With $2.2 million from the U.S. Agency for International Development, Revital now aims to become Africa’s largest manufacturer of rapid diagnostic test kits, producing about $20 million per month, and the company is hiring 200 employees to meet this demand. About half of the test kits would be for HIV and the other half for malaria, hepatitis, dengue and other diseases. The factory opened in May.

Revital is also the cornerstone of a larger effort launched by Kenya’s President William Ruto to produce health care kits in case of outbreaks. In the event of a malaria outbreak, for example, other companies could make rapid diagnostic tests, bed nets, and anti-malaria drugs and vaccines; Revital would assemble the kits and ship them to outbreak areas.

The company was founded in 2008 with just 60 employees and remains a family business. Mr Vora is a third generation Kenyan of Indian origin. His uncle is the president of the company. His cousins ​​manage the finances and operations. And Krupali Shah, who heads research and development, is a close family friend. Women make up about 80 percent of the workforce, surpassing the 50 percent goal set by the Gates Foundation.

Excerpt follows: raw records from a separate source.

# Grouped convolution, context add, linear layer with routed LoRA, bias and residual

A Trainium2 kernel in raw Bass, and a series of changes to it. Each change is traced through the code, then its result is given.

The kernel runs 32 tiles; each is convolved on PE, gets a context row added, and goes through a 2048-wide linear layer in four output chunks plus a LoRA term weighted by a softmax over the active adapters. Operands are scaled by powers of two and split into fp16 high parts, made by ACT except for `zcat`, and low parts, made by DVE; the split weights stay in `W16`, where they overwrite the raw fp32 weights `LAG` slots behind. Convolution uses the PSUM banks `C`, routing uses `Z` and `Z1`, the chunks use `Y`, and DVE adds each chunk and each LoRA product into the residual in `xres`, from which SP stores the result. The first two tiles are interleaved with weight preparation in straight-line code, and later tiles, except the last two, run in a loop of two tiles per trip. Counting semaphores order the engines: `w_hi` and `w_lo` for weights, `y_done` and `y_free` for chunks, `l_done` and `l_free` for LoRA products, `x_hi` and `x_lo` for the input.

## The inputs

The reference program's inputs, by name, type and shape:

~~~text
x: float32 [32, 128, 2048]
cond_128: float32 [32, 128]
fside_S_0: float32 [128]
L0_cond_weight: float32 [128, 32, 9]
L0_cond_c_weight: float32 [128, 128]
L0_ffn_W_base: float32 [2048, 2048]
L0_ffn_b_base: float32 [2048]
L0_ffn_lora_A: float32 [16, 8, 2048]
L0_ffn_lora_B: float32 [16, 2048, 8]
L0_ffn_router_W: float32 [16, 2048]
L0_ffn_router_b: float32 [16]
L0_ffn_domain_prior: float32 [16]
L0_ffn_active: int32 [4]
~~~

Just minutes from the spectacular beaches of Kilifi, the factory operates all day, every day, with workers working 12-hour shifts. Much of the work is automated, but many workers spend hours in hot, poorly ventilated rooms because air-conditioning units or fans could compromise sterility, Shah said. Some machines release piercing screams every few seconds. Workers were offered headphones and refused, according to a floor supervisor.

Mr. Vora’s great-grandmother was hard of hearing and mute, and he said the company planned to hire more than 200 women to assemble the syringes. The company has hired around forty so far. On a hot December day, there were fewer than 20 of them.

Truphosa Atieno, 60, is hard of hearing and several decades older than most other hard of hearing employees. A widow and single mother, Ms Atieno was a primary school teacher, but when the pandemic closed the school, she “lived hand to mouth” selling honey, vegetables and sugar cane on the side of the road , she said.

In November 2022, she was hit by a minibus and remained unconscious for three days. She suffered a fractured skull and elbow, and bruises to her ribs and fingers. Still, with four daughters ranging in age from 16 to 29, she was eager to work again, she said.

When she got a job with Revital, Ms Atieno lived in Jomvu, about 80 kilometers from Kilifi, and had to leave home at 4am to go to work at 7am. She now shares a room in Kilifi with 13 other women during this time. during the week and returns to Jomvu at the weekend. What she earns “isn’t enough,” she says, so she supplements her income by tutoring her children on her days off.

Other hearing-impaired women have left the factory because their daily wage is about 600 Kenyan shillings per shift (less than $5) and their journey from Mombasa costs about half that amount.

Others couldn’t meet daily productivity quotas or didn’t like the ban on eating meat and eggs on site. (The Voras are strict vegetarians.)

“One of the challenges is adapting to the culture here,” said Amina Mahmud, a project manager at a Mombasa-based nonprofit that placed the women, adding that “company expectations are high”.